Why does microsoft still sell 32bit versions windows 7,8 .When 64bit windows 7,8 run 32bit programs fine ,Nothing pre 2004 should be running win7 onwards anyway.Make it even more simple run with 3 versions of windows 8 instead of the 6 listed above in news story.
 
Nice way of Microsoft to make more money make you pay for the same operating system but it has a small change.... you can either pay for 32bit or 64bit how happy do you feel... on another note why has microsoft not realized hackers can do a better job then them ???
 
Unlike apple microsoft don't totally abandon their user base.

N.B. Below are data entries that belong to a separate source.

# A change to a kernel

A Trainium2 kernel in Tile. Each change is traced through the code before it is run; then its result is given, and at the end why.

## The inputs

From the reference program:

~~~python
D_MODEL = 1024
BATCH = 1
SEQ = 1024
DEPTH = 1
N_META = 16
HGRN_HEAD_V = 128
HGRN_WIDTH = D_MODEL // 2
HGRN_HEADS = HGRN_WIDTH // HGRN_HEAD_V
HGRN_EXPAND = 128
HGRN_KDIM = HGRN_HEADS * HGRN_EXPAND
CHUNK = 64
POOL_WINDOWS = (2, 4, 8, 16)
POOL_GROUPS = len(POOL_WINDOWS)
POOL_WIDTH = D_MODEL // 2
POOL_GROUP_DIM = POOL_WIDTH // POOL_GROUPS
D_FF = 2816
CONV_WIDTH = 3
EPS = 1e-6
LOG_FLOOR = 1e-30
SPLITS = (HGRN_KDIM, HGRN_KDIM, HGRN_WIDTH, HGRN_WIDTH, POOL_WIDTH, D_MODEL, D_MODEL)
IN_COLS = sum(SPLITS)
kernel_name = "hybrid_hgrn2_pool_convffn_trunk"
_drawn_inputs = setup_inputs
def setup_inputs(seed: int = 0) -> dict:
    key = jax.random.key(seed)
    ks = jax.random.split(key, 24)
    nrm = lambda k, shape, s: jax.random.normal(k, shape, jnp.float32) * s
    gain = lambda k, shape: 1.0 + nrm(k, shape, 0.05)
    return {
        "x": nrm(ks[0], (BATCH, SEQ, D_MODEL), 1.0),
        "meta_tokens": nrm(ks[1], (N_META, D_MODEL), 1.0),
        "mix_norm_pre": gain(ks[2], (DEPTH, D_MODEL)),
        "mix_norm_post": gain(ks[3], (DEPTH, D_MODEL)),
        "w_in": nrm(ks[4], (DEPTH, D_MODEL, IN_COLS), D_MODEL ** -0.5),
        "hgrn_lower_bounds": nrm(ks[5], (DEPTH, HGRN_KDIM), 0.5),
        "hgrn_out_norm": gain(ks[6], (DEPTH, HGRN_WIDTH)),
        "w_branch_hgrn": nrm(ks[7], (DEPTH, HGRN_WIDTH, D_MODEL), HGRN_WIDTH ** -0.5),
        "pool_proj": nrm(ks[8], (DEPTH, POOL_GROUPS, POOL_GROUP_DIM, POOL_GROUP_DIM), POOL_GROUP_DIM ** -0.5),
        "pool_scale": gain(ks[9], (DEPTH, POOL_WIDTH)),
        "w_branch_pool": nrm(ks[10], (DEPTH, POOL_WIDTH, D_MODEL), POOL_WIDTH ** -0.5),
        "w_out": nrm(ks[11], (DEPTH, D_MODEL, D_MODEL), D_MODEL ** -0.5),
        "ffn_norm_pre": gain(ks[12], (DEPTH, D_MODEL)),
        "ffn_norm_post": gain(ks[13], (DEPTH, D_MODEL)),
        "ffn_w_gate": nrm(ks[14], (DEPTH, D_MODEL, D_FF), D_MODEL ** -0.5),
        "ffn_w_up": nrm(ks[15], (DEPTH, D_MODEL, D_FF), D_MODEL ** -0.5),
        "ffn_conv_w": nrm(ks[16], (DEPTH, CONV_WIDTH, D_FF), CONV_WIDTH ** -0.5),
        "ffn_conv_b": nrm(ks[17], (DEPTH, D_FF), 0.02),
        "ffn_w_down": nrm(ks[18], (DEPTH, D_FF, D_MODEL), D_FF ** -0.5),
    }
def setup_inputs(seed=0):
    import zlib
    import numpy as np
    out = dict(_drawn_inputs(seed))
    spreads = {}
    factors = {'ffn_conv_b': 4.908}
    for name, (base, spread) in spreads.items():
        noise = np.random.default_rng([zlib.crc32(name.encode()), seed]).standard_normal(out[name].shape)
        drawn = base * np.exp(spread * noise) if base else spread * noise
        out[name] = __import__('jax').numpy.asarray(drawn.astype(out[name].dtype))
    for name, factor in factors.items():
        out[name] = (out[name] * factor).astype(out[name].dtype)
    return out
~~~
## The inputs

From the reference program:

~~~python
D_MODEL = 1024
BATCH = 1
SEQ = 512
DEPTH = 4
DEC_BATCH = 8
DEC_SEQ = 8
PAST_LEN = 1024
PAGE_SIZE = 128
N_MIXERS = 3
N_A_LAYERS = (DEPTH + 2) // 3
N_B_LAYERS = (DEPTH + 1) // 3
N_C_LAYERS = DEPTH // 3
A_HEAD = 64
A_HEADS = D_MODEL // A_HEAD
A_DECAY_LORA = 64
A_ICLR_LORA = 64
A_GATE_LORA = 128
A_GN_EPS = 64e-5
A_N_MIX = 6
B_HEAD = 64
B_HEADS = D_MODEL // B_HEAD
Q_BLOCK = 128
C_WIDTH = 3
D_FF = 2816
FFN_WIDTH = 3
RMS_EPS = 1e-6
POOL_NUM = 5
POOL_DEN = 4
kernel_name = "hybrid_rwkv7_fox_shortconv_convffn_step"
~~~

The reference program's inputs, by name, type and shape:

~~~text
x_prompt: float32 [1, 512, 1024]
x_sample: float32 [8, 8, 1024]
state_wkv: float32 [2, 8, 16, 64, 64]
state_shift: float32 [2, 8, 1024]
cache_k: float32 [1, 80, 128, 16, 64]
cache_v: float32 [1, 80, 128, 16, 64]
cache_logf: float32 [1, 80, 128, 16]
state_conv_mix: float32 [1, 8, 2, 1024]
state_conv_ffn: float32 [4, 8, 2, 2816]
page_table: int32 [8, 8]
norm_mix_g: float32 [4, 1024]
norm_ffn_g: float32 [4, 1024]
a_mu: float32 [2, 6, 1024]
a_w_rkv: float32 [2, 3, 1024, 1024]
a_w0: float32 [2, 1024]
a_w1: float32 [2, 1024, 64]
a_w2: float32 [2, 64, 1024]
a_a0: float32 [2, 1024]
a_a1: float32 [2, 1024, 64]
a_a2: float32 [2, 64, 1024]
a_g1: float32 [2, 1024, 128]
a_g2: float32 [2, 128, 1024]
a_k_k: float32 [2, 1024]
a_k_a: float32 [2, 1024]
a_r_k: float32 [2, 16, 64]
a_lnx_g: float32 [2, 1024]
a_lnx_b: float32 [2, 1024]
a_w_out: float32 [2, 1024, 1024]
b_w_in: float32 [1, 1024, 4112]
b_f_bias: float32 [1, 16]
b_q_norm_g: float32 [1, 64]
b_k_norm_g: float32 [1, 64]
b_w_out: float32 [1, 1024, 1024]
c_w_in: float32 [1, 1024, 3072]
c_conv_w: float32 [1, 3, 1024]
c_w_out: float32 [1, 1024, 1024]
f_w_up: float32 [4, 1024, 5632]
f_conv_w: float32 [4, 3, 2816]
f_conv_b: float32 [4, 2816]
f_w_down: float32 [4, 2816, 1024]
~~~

On the 32bit 64bit the problem is drivers if there is no 64 bit driver for your printer for example (like my canon laser) you are screwed if you put 64 bit windows on
 
I agree 32bit is dead.... No one I know runs Windows 7 32bit. I doubt they make much money off the 32-bit so why hang onto old technology...Now is the time to dump 32-bit Microsoft...actually we should be seeing 128-bit windows ;)
 
Today's processors cant even address a full 64bit address space... For example AMD's chips ONLY have a 52-bit wide address bus meaning the chip has a theoretical limit of 4PB of RAM (4096TB). 128-bit windows or anything 128-bit is a complete waste of time as you'd need $20M half an office building to store the RAM chips to really utilize it it anyway. :)
 
@Guest

I'm guessing this is for business. At our company we still have to use a lot of regulation software (like Honeywell & Siemens Step5) that doesn't work on x64.
 
gamoniac said:
Guest said:
Why does microsoft still sell 32bit versions windows 7,8 ...

ARM is still 32-bit.
Is there any particular reason that it's still 32-bit? Like technical limitations, or is it just that most devices that use ARM processors have no need for 3.0GB+ RAM yet? If there are no limitations, it seems like an odd decision to stay on 32-bit.
 
I'm currently running Windows 7 Ultimate 64-bit retail box version. The Professional version will probably suffice if those are the only versions for Windows 8 since Enterprise would probably be overkill even for hardcore users.
 
The 32bit version can execute 16bit software the 64bit version can not. 32bit windows is for businesses that are running very old software that is critical to their operations.